Emil Gilels (Odessa 1916 | Moscou 1985) n'est pas né dans une famille musicienne en soi, bien que son père fut un musicien amateur. À 5 ans, Emil a pris des leçons avec Yakov Tkach. Ses débuts en récital à 12 ans s'avéreraient cruciaux pour son développement : dans le public, Bertha Reingbald, enseignante à Odessa, décida de préparer Gilels pour l'examen d'entrée au Conservatoire de Moscou. À 15 ans, il a remporté le 1ᵉʳ prix du concours national de piano d'Ukraine qui lui a permis d'obtenir une bourse du gouvernement. Il remporte une compétition à l'échelle de l'URSS un an plus tard et après avoir obtenu son diplôme à Odessa en 1934, il rejoint finalement le pédagogue recherché Heinrich Neuhaus au Conservatoire de Moscou.
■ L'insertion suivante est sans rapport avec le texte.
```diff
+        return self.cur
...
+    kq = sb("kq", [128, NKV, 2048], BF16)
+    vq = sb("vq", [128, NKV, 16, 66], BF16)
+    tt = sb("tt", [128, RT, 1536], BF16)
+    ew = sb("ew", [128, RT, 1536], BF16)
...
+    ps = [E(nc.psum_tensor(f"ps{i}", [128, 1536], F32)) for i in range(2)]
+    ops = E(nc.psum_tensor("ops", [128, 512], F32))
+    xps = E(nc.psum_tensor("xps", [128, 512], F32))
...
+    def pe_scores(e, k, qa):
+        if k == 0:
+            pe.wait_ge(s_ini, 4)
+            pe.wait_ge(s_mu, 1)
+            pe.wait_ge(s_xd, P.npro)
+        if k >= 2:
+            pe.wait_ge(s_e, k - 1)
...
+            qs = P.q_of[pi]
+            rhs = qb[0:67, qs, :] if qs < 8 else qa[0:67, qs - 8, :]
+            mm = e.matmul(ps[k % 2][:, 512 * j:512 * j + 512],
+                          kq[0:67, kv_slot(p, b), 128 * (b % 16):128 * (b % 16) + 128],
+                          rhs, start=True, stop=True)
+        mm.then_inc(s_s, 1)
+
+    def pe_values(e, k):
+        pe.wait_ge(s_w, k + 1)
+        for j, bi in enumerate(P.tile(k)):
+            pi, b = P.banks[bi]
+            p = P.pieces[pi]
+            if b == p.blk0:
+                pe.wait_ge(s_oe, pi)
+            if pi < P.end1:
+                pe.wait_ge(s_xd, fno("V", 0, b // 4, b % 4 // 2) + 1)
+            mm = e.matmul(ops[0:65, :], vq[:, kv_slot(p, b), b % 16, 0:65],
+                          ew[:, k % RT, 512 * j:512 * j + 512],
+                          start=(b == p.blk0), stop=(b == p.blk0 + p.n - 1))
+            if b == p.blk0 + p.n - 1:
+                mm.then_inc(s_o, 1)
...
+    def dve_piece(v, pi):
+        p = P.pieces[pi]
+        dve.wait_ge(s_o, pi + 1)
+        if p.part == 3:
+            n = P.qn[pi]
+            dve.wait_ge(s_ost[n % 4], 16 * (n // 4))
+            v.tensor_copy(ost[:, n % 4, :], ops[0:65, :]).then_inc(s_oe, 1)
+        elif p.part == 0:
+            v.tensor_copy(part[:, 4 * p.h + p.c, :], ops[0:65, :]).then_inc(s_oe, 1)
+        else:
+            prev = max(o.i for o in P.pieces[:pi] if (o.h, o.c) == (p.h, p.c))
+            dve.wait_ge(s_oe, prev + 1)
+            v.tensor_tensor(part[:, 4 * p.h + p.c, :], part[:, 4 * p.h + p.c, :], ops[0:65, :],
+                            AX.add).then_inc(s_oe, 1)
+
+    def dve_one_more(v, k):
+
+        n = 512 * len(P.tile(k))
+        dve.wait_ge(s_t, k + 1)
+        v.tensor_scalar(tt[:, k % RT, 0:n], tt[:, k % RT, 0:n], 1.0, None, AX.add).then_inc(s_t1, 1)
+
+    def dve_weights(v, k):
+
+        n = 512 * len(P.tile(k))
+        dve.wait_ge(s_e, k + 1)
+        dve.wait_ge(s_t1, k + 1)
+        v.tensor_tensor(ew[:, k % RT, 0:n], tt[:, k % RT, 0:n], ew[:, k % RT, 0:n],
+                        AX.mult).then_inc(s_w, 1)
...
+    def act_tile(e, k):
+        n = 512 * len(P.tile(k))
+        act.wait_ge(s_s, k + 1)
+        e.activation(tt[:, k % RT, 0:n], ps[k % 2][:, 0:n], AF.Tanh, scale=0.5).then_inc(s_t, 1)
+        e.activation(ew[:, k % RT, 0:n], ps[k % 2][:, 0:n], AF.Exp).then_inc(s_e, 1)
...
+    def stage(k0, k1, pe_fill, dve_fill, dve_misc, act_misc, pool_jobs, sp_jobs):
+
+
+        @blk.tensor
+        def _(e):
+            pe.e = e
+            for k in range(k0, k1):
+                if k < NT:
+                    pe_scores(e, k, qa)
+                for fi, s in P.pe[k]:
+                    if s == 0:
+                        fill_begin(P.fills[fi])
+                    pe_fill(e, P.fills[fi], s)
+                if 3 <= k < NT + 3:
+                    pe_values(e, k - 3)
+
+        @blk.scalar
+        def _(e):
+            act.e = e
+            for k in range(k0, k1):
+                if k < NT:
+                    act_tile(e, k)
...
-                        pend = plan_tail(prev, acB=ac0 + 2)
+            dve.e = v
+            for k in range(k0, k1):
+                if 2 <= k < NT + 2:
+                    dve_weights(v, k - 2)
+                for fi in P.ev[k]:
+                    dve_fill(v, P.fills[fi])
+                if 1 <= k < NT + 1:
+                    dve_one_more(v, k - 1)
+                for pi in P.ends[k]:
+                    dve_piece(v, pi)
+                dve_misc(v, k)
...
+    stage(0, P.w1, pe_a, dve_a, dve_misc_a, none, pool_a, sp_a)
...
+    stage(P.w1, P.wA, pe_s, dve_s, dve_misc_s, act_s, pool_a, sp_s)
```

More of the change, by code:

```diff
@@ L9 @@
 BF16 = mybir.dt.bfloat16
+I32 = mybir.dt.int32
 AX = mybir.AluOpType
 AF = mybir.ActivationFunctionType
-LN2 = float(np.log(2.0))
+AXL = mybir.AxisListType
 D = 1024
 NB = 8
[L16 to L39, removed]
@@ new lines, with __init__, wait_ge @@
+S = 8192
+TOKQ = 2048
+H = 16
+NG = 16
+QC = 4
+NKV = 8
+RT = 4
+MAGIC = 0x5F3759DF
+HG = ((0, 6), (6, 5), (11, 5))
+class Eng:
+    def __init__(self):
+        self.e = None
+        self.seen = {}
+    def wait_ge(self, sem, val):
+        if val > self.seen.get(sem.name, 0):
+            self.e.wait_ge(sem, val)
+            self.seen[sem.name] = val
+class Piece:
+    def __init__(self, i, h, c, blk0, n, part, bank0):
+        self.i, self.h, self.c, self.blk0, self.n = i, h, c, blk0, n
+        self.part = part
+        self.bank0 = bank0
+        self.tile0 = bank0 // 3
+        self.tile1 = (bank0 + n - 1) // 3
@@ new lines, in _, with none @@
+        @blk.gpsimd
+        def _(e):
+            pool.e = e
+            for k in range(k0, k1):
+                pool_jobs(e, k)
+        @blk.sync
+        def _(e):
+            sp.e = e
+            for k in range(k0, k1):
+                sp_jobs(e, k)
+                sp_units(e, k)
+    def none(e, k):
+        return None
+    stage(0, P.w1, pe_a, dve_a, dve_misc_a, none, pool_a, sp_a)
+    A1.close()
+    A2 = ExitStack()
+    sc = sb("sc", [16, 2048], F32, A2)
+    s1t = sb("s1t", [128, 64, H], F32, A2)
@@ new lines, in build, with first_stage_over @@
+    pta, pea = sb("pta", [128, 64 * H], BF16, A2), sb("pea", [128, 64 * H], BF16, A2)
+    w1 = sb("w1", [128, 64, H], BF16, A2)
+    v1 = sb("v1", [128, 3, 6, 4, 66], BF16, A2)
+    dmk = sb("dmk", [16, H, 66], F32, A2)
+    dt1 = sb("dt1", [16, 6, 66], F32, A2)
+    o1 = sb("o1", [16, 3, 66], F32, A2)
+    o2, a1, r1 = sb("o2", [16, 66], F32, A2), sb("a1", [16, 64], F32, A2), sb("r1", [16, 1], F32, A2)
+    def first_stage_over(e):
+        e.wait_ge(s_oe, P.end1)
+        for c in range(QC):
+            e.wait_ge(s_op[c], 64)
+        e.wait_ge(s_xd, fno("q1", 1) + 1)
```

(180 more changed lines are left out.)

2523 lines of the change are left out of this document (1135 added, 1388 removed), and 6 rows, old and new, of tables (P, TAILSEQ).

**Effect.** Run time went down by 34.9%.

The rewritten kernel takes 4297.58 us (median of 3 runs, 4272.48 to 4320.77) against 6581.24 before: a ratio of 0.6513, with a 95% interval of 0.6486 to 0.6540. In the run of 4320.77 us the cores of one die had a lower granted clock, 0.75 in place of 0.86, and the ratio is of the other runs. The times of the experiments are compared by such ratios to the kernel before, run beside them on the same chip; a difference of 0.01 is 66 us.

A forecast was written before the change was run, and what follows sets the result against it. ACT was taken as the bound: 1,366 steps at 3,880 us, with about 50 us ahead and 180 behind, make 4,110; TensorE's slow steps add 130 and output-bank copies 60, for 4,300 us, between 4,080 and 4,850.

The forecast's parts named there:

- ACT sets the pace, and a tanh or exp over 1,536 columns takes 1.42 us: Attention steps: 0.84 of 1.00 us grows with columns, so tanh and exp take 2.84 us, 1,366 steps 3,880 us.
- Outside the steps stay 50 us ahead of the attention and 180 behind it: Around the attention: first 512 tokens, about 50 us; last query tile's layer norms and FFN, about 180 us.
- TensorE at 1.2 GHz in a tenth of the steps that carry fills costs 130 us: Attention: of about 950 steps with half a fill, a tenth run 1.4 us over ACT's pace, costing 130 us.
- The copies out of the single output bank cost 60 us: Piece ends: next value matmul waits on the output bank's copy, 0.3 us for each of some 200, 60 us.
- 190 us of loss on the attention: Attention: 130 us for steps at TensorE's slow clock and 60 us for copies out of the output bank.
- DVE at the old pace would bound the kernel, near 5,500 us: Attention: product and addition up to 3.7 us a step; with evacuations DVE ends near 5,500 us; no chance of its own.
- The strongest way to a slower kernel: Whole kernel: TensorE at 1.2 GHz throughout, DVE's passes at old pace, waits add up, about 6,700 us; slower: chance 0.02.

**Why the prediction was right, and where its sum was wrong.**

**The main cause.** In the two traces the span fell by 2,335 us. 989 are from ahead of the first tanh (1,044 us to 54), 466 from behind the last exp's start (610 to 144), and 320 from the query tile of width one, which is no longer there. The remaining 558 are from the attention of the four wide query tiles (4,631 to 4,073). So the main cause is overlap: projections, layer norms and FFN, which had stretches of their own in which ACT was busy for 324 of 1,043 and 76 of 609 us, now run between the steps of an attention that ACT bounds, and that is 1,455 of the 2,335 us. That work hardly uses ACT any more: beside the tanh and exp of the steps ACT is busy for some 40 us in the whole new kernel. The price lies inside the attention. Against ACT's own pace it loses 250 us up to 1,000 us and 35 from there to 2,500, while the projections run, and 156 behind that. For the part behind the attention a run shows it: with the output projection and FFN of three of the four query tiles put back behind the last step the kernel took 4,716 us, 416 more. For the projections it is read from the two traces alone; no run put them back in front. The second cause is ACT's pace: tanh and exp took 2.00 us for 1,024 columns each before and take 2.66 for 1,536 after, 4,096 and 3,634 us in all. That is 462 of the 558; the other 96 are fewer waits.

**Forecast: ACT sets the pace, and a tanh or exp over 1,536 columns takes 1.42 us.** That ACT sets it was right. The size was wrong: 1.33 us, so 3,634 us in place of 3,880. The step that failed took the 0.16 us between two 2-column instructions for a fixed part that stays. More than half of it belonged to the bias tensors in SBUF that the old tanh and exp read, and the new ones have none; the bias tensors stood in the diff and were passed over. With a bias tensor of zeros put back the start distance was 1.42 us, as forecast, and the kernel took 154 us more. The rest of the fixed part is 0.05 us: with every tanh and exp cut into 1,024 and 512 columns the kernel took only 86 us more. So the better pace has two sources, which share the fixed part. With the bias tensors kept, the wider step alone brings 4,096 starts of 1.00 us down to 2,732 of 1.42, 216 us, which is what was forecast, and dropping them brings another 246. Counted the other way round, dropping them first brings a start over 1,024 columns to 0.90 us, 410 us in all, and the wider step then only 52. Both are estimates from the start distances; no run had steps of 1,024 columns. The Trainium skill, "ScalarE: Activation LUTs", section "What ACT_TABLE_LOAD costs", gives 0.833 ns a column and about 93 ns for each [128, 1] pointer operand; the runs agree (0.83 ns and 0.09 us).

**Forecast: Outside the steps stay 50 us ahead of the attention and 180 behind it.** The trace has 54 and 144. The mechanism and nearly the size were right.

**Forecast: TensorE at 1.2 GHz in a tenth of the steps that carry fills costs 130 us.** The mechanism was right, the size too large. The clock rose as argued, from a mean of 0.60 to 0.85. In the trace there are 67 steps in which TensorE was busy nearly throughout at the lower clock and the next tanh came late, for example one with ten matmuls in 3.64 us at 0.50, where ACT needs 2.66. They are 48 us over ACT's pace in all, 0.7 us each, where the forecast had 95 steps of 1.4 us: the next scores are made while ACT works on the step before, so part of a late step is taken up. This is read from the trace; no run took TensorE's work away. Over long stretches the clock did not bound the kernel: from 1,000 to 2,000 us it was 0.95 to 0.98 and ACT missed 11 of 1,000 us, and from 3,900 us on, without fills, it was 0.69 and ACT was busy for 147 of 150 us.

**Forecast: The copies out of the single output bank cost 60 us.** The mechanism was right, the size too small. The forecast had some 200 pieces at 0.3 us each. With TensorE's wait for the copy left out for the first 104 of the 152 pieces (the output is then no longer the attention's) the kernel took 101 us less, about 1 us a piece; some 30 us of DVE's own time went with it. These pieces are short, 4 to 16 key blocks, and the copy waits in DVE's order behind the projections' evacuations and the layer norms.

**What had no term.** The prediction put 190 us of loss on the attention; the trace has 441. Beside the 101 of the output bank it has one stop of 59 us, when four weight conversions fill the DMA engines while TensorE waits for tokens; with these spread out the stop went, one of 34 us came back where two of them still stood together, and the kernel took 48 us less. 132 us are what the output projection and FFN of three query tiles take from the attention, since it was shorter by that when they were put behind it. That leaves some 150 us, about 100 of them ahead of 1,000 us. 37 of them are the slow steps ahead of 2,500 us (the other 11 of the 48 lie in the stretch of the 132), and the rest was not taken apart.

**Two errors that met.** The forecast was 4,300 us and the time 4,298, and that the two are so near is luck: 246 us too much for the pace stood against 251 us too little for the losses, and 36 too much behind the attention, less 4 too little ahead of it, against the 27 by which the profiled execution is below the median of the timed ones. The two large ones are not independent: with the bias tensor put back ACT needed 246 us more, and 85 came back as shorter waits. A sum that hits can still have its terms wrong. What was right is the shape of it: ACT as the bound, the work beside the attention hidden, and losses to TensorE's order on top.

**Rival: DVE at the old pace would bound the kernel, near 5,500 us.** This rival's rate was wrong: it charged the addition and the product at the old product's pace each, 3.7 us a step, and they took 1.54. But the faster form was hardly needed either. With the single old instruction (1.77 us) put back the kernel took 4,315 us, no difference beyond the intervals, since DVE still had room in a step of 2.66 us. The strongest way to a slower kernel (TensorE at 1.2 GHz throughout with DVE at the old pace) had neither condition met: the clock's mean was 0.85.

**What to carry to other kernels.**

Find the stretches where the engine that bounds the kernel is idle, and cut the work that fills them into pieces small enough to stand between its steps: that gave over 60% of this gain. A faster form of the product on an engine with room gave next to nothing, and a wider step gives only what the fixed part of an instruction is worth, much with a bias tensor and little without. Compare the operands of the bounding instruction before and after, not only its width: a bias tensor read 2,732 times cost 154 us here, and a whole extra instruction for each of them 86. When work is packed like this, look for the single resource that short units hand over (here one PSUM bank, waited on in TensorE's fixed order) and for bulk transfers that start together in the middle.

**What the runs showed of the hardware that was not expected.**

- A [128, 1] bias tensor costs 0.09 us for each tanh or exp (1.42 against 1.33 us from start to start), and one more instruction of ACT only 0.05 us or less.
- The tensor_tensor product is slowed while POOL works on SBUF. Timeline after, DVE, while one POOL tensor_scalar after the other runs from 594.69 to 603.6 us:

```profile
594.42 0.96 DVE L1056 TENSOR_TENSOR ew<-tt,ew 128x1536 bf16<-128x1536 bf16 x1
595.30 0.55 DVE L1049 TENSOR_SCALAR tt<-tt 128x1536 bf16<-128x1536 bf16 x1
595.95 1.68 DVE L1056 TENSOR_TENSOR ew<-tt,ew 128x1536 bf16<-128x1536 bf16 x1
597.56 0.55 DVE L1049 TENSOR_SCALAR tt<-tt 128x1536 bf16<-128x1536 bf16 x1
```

En 1938, il devient une star avec son premier prix au concours Ysaÿe (maintenant Reine Elisabeth) ; qui étaient les autres concurrents ? Des légendes comme Michelangeli, Magaloff, Lympany, Bruchollerie... À cause de la Deuxième Guerre mondiale, il n'a pas pu faire le tour du monde. Au lieu de cela, il a rejoint la résistance civile et s'est produit sur le front (il y a une vidéo de lui jouant le Prélude de Rachmaninoff en sol mineur) et à l'hôpital. Parce qu'il était important pour le gouvernement, il se retrouvait à jouer pour Staline qui l'aimait.  Neuhaus, professeur de Gilels a été arrêté en 1941 et emmené au QG du KGB simplement à cause de ses origines allemandes : donc Gilels a demandé à Staline de le libérer, ce qu'il fit avec une certaine réticence. Gilels a ainsi sauvé la vie de son professeur. Après la guerre, il pouvait enfin faire le tour du monde et fut le visage de l'art soviétique du piano.

À l'époque, Gilels fut opposé à Richter par les aficionados du piano. Gilels se produisait dans le monde entier. Pas Richter, dont les soviétiques craignaient une fuite à l'ouest. Gilels affirmait que Richter était "meilleur" que lui. Entre les deux, mon cœur balance à jamais.